ホモグラフ攻撃対策と同じで、verified されていてもアカウントをチェックして、そのコミットが本当に知人のものかどうかを確認しないと信頼はできない。
なりすましアカウントが署名していて、アカウントチェックを怠ったら、なりすましアカウントのコミットを間違って信頼しちゃうよ?
user-1 と user‐1 の区別を目視でつけられるだろうか?(ハイフンの文字種が違う)
この2つのアカウントが両方とも署名していたら、github 上は両方とも verified と表示される。

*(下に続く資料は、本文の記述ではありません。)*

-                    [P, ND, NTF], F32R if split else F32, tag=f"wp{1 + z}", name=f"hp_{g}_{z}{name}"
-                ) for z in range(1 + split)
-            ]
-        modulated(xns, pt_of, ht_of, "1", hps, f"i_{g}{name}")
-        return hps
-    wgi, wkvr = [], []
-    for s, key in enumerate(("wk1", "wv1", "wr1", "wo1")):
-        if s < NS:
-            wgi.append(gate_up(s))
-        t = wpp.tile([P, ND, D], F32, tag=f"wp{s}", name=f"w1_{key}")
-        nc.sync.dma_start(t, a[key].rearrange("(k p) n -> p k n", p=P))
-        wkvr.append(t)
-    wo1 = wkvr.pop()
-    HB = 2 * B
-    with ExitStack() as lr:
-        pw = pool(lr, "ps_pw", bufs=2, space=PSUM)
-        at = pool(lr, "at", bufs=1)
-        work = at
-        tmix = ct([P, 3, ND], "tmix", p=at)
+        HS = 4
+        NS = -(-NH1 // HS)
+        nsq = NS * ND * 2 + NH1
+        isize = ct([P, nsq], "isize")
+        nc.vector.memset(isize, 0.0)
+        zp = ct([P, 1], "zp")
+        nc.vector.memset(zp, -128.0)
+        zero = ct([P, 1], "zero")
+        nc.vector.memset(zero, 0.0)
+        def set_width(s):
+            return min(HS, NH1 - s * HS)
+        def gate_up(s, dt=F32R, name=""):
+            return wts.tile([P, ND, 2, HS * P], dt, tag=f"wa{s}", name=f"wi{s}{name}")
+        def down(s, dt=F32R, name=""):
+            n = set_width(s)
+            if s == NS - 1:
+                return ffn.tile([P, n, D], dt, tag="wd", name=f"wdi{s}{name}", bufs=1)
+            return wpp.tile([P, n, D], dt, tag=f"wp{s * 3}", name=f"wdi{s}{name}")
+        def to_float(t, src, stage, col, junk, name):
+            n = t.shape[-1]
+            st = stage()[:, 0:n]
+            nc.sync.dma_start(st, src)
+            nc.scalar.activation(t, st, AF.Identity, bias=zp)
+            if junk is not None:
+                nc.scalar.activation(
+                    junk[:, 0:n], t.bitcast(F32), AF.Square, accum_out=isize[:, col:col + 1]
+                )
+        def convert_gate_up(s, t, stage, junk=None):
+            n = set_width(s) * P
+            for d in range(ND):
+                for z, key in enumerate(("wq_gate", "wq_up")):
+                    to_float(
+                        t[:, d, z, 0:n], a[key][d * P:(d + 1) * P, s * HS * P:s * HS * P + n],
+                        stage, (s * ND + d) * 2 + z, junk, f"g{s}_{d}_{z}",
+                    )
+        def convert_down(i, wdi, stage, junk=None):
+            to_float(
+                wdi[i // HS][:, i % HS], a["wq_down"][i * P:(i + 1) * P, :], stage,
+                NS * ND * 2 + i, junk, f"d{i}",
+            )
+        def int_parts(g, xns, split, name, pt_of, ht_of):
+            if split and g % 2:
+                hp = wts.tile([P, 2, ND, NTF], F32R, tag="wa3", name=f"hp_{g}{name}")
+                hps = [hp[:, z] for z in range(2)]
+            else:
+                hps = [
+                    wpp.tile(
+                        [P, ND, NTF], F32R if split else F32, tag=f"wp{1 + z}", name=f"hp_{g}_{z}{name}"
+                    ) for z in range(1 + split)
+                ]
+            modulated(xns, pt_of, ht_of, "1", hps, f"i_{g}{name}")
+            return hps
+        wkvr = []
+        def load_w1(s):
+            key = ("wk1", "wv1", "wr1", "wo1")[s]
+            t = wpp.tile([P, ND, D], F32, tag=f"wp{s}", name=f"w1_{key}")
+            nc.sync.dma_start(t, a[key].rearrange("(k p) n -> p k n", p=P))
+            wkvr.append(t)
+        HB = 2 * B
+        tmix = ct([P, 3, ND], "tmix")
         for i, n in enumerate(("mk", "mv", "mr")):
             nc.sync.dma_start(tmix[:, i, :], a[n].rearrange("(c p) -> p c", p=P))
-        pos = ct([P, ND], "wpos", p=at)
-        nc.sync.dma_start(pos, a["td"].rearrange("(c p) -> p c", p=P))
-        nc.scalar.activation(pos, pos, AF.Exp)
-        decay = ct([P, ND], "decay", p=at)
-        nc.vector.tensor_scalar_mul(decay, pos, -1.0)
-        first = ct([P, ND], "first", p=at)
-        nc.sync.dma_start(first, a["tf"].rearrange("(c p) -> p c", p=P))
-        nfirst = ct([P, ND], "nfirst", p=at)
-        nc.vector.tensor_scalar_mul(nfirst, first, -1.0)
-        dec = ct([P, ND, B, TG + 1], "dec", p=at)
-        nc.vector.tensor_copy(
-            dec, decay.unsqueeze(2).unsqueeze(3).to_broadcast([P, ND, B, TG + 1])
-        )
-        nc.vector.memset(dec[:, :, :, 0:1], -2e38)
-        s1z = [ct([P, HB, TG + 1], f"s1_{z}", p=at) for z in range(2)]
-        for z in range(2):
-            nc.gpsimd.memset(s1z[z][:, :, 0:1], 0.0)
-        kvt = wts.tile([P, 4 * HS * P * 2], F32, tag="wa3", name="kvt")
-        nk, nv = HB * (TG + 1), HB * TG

--show-signatureしても検査値が違うことに気付けないケースも多々ある(並べて見るとかしないとそうそう他人のGPGキーの値なんか覚えてない)し、なりすまし対策が難しい要因でもある。git の署名は、署名をしたAさんがいて、この内容はAさんが署名したものに間違いない、としか言ってない。
AさんA'さんA+さんの区別はユーザー側がつける必要がある(verifyする必要がある)。
GitHub 上の verified はこの点でほぼ役に立たないし、ローカルの git で常に verifiy するのも現実的じゃない。
verify していない署名付きコミットの価値は、署名なしコミットと(なりすまし対策として)さほど変わらない。
なので、先の記事でもコミットじゃなくタグに署名しろと言われている。(タグベースなら署名の都度チェックも負担にならないし、署名した人のファクトチェックもできるだろ、という話)
確かに、プライベートなリポジトリでもホモグラフ攻撃的な感じで偽装されたら見分けが難しいですね・・・🤔厳格にするならCIでユーザーを確認などの処理を入れるなど対策できそうですが(CIが改竄されるリスクはどうなんだ的な問題は出てきそうですが・・・)、タグベースならより人間の手でも確認できそうです、、!